Через несколько дней В. Г. Тучапская пришла к Елене Петровне, когда Нина уже спала, и принесла документы на имя Юрия Васильевича Кондратюка, объяснив их происхождение. Была Вера Григорьевна Тучапская в те годы педагогом, работала в одной из первых советских школ Киева. Там же, в киевской совшколе № 50, преподавал словесность её товарищ, мягкий, добрый и интеллигентный человек — Владимир Васильевич Кондратюк. Сравнительно недавно он похоронил в Киеве своего брата, Юрия Васильевича, который был на три года младше Александра Шаргея. В. Г. Тучапская решила
использовать для спасения Саши Шаргея документы скончавшегося брата Владимира Васильевича. Но согласится ли он? В разговоре тет-а-тет, на который она его вызвала, рассказала ему все, что знала от Елены Петровны, и высказала свою просьбу. Владимир Васильевич, подумав, согласился и вскоре принес документы, оставшиеся от брата. Договорившись держать все это в строжайшем секрете, они разошлись.

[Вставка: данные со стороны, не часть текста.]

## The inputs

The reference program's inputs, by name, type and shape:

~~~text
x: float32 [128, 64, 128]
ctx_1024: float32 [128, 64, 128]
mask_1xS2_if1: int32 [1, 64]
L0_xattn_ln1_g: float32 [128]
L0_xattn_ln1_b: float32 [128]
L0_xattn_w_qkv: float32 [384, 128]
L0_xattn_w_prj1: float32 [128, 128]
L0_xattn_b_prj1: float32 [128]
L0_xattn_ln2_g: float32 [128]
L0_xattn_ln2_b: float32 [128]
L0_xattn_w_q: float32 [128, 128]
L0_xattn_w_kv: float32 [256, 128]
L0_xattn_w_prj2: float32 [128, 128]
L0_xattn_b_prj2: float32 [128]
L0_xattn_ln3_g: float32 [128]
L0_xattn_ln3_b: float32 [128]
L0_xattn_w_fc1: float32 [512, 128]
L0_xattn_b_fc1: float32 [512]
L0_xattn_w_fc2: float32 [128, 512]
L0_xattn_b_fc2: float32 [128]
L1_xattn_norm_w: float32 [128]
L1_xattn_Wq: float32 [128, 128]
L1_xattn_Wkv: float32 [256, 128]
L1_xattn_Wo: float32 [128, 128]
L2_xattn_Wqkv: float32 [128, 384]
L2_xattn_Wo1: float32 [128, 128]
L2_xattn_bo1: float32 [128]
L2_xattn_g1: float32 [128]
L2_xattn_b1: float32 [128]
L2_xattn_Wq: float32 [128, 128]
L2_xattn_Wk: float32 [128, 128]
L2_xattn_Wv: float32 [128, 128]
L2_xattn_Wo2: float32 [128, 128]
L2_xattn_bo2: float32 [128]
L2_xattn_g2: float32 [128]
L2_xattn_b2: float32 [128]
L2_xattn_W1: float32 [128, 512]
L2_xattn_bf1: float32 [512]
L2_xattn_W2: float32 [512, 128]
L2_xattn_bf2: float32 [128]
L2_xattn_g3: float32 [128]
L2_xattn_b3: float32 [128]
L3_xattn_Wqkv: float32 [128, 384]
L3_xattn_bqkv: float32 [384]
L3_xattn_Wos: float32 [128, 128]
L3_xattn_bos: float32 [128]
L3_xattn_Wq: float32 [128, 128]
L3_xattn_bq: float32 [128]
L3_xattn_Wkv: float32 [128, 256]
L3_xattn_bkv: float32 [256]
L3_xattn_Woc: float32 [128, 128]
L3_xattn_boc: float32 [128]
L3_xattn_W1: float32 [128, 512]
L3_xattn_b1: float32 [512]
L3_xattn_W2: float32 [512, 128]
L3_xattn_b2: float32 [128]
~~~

Что это были за документы?
 
Нина Игнатьевна впоследствии вспоминала, что, "кажется, по словам матери, это было какое-то профсоюзное удостоверение". Кроме чужого имени, Александр Шаргей имел теперь отличный от собственного год рождения — 1900-й и место рождения — город Луцк. Больше он почти ничего от чужой биографии не взял, но и этого было достаточно, чтобы впоследствии основательно запутать своих биографов. Следы биографии Юрия (Георгия) Васильевича Кондратюка, действительно родившегося в Луцке в 1900 году и там же учившегося, терялись уже в детстве: в Полтавской гимназии, как указывал в анкетах А. И. ШаргейКондратюк, подлинный обладатель его второй фамилии, никогда не учился. В Киеве в 1918 году он учился на первом курсе университета и жил на Брустиловской улице — это последнее, что о нем было известно, кроме ещё, разумеется, кончины, где-то, очевидно, вскоре последовавшей после тяжелой болезни.

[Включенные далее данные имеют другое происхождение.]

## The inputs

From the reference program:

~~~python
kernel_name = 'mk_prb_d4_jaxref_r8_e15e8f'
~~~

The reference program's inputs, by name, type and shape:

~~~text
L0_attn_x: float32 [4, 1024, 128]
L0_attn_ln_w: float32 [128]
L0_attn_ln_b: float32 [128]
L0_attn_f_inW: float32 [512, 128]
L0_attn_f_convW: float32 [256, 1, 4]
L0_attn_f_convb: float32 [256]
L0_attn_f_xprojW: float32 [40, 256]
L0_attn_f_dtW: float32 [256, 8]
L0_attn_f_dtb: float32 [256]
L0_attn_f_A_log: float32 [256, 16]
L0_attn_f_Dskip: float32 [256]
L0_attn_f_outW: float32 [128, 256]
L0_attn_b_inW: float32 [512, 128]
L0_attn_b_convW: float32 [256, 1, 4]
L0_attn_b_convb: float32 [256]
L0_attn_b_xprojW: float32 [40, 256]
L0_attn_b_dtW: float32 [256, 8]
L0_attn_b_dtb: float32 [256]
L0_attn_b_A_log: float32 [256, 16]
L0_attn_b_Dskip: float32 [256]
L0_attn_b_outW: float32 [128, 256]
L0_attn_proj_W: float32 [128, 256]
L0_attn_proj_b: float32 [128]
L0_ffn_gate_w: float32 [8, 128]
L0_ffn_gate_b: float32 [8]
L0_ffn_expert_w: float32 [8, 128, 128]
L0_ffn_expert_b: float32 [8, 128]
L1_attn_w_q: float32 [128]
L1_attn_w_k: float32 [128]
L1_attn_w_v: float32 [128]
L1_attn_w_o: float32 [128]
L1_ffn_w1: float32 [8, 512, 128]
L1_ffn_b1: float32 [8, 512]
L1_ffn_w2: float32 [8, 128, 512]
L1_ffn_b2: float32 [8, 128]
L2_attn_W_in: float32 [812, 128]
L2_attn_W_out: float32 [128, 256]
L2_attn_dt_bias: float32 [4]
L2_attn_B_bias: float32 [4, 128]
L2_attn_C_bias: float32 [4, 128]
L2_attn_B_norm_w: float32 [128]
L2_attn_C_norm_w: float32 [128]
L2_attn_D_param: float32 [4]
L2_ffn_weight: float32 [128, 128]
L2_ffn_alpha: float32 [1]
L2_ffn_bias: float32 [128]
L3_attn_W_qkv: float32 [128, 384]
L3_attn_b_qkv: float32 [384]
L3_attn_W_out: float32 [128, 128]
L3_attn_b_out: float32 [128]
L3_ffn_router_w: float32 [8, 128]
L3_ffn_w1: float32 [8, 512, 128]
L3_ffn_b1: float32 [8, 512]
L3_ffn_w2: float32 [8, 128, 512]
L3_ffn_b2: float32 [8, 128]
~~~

Нина Шаргей училась в киевской школе № 50, её учителями были и Вера Григорьевна Тучапская и — уже после 1921 года — Владимир Васильевич Кондратюк. С ним она сохранила добрые отношения, в последний раз видела его в Киеве во время фашистской оккупации. Веру Григорьевну Нина Игнатьевна навещала с матерью в Доме ветеранов революции в Детском селе — это было в тридцатые годы. Долгое время Нина Игнатьевна ничего не знала о переданных брату документах, лишь много лет спустя ей все рассказала мать, взяв с неё клятву, что она никогда и никому не откроет эту тайну — тайну чужого имени, которое стал носить её ставший впоследствии знаменитым брат.

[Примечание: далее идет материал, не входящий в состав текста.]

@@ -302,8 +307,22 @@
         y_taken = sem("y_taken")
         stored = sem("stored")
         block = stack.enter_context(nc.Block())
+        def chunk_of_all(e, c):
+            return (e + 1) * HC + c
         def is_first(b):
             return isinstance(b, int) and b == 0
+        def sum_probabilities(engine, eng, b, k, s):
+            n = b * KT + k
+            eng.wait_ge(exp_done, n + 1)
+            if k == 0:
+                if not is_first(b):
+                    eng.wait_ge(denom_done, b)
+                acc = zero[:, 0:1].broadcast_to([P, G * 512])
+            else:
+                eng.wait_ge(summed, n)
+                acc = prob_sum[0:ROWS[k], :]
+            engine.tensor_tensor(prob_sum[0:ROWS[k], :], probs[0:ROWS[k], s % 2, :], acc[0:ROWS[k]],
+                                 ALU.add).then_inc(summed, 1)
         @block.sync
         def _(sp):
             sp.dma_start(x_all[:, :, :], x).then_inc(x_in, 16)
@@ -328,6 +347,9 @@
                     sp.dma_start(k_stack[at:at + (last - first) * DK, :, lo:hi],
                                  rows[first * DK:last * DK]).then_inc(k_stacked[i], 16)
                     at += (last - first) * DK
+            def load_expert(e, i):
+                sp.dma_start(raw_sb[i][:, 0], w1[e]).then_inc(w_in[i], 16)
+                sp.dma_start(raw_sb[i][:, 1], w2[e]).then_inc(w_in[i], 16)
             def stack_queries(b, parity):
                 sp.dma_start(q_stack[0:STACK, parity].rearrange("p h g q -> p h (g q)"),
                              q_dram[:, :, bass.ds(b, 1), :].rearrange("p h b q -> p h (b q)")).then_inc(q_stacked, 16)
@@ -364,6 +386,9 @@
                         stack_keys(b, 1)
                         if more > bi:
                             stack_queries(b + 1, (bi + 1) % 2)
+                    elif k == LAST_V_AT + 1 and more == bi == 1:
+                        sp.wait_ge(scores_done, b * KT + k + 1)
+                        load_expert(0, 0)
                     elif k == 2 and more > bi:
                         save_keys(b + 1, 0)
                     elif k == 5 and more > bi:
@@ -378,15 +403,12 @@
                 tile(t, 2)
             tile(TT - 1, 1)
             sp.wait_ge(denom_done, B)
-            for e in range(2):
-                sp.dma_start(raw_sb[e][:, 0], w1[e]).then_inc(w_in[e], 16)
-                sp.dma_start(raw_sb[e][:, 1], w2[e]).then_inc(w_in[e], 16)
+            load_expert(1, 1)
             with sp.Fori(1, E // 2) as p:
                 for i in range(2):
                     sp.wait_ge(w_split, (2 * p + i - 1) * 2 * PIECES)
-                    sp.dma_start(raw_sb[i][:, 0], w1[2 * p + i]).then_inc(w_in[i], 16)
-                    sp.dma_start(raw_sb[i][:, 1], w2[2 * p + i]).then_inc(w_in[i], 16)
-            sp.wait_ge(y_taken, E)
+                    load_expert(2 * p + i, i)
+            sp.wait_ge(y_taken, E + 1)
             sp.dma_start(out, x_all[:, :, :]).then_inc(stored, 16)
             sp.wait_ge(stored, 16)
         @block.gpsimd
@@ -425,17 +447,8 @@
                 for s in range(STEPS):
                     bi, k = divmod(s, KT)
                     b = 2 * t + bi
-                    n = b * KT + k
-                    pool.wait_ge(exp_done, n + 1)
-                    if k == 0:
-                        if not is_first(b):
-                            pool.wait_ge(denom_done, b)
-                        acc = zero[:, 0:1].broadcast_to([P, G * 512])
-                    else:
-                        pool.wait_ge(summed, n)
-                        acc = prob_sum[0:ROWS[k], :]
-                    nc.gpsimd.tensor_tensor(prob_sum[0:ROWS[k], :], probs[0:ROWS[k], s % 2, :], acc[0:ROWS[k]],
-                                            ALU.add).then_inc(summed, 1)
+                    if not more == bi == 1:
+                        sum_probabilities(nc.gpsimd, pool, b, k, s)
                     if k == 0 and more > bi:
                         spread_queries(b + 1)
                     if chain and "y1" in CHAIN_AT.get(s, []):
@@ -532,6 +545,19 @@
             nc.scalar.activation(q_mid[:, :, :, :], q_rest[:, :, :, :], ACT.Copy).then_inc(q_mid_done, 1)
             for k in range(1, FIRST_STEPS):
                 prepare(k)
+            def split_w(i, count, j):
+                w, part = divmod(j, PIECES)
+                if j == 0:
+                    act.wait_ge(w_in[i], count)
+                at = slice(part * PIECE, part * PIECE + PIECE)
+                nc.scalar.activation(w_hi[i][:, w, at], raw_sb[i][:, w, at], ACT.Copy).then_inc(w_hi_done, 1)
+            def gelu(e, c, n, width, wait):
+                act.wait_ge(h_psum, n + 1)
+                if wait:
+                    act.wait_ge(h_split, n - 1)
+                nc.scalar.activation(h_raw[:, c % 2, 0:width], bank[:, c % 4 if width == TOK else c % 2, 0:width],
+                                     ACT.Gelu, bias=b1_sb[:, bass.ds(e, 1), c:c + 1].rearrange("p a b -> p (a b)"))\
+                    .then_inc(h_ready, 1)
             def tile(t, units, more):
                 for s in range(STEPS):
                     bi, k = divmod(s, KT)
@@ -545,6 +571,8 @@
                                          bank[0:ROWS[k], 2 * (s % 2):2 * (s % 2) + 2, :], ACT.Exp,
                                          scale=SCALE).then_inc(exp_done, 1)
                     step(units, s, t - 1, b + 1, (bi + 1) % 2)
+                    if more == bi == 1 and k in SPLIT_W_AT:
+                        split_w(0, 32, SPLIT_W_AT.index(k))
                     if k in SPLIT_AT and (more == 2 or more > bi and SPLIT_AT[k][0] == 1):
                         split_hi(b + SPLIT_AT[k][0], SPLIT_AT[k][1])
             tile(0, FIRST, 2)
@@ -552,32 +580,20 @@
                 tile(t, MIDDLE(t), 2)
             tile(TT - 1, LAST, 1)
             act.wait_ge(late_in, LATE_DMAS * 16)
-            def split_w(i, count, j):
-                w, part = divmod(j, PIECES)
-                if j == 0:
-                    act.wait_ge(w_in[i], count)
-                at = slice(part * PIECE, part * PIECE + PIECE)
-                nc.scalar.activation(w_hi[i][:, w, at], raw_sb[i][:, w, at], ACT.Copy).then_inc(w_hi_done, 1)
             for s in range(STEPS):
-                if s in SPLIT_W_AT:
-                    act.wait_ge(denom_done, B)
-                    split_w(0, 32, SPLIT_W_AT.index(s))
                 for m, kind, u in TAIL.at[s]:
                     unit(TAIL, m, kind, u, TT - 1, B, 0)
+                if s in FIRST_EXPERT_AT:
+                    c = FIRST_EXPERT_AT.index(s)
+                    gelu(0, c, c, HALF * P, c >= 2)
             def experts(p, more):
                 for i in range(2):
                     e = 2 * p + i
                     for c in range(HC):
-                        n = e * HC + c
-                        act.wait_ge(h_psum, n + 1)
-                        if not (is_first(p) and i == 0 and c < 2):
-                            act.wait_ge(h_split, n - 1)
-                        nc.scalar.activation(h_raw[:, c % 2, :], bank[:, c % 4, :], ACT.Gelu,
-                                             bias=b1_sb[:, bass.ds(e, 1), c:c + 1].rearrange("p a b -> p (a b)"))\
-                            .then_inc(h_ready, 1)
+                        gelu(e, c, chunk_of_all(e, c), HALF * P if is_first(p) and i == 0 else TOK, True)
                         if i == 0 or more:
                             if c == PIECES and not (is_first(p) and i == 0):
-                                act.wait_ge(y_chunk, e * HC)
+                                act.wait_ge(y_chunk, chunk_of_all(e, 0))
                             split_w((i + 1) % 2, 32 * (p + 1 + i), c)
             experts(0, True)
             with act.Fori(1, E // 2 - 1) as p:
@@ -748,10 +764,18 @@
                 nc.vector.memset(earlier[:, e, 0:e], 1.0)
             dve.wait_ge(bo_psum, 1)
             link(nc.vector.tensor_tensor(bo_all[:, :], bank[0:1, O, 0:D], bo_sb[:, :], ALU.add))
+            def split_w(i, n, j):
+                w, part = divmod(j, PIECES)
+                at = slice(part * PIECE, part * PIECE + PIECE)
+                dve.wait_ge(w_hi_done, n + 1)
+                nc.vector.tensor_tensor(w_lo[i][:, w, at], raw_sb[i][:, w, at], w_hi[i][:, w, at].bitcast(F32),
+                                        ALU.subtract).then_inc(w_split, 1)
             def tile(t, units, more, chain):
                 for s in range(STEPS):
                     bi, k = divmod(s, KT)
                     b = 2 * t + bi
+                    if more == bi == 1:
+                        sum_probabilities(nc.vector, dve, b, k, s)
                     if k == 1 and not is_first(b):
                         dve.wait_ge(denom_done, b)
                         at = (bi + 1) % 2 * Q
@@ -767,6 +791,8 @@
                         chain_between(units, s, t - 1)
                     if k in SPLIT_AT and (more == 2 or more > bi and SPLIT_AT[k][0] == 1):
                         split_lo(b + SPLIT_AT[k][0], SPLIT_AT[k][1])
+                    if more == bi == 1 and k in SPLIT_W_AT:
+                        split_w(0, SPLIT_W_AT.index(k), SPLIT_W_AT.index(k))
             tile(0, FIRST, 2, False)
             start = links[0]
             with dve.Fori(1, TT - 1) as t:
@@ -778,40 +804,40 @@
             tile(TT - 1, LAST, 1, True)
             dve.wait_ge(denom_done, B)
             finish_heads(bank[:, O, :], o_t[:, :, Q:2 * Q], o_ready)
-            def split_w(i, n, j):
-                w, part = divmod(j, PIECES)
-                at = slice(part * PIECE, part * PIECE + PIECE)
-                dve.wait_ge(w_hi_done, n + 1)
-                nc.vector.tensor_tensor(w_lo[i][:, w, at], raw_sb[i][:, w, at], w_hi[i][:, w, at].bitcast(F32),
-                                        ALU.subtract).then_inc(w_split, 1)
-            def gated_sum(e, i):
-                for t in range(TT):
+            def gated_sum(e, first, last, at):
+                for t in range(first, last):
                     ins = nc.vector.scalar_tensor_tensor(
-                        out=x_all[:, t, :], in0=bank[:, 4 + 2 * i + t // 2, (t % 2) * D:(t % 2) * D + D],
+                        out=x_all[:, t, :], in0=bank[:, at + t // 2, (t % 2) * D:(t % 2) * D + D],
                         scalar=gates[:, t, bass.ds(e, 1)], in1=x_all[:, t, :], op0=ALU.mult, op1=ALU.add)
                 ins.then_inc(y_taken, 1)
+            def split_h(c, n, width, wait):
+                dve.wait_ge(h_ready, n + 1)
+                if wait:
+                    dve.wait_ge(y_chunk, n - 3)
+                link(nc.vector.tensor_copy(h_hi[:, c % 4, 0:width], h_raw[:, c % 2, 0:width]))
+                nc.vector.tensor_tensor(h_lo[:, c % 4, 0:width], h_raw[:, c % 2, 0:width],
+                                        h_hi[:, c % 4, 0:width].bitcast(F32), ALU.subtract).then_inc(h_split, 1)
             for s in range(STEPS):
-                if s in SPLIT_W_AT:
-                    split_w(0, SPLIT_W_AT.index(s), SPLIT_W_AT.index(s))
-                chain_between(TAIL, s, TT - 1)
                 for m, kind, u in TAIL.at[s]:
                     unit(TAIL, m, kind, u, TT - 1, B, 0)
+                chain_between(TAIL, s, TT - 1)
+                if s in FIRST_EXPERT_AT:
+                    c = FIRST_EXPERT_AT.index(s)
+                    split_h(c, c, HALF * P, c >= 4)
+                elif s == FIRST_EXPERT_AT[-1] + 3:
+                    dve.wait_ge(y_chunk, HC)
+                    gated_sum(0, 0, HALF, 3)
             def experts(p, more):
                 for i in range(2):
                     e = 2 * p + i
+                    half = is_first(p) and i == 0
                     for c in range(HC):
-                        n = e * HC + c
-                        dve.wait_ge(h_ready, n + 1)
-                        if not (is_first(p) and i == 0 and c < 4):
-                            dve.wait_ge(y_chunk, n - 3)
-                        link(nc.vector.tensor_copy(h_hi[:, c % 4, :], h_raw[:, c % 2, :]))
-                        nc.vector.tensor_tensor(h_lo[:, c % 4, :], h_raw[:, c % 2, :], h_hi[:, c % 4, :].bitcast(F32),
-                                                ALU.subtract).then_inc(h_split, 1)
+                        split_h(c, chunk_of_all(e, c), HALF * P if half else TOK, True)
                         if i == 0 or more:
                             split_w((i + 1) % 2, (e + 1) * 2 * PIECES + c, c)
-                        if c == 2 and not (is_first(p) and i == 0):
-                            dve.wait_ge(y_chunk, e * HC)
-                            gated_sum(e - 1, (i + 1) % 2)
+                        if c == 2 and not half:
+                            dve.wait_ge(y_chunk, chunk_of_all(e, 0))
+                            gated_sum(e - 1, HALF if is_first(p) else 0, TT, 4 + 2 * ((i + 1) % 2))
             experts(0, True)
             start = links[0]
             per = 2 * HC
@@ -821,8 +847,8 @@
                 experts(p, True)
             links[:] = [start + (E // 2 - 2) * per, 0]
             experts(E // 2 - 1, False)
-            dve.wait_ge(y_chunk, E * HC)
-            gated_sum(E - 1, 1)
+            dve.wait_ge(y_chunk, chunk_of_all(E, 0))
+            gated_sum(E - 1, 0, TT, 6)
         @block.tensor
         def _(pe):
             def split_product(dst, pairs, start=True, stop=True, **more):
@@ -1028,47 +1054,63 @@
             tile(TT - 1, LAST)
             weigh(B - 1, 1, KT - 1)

Когда документы передали Александру Шаргею, он сразу же использовал их для того, чтобы "перейти на легальное положение". С мельницы ушел работать на маслобойню, а оттуда — на сахарный завод. 19 ноября 1921 года он встал на воинский учет в Маловисковском волисполкоме как Юрий Васильевич Кондратюк, уроженец Луцка, 1900 года рождения*.
------------------------
* Кировоградский областной государственный архив.— Ф. 254.— Оп. 1.—Д. 16.—Л. 1.
 
Теперь он ни от кого не прятался, но держался настороженно, чувствуя себя неуверенно, к чужому имени привыкнуть долго не мог. Татьяна Иосифовна Лашинская-Маркевич, племянница-сирота Ивана Андреевича Лашинского и подруга Бориса Арабажина, который помог бежать А. Шаргею и забегал к ней попрощаться в Киеве, вспоминала, что, когда она вместе с дочерьми Ивана Андреевича приехала к дяде в Малую Виску, тот так представил им своего жильца: "Это наш Юрочка, прошу любить и жаловать. Он хоть и дальний, но наш родич, будет жить вместе с нами. Он очень хороший и большой умница".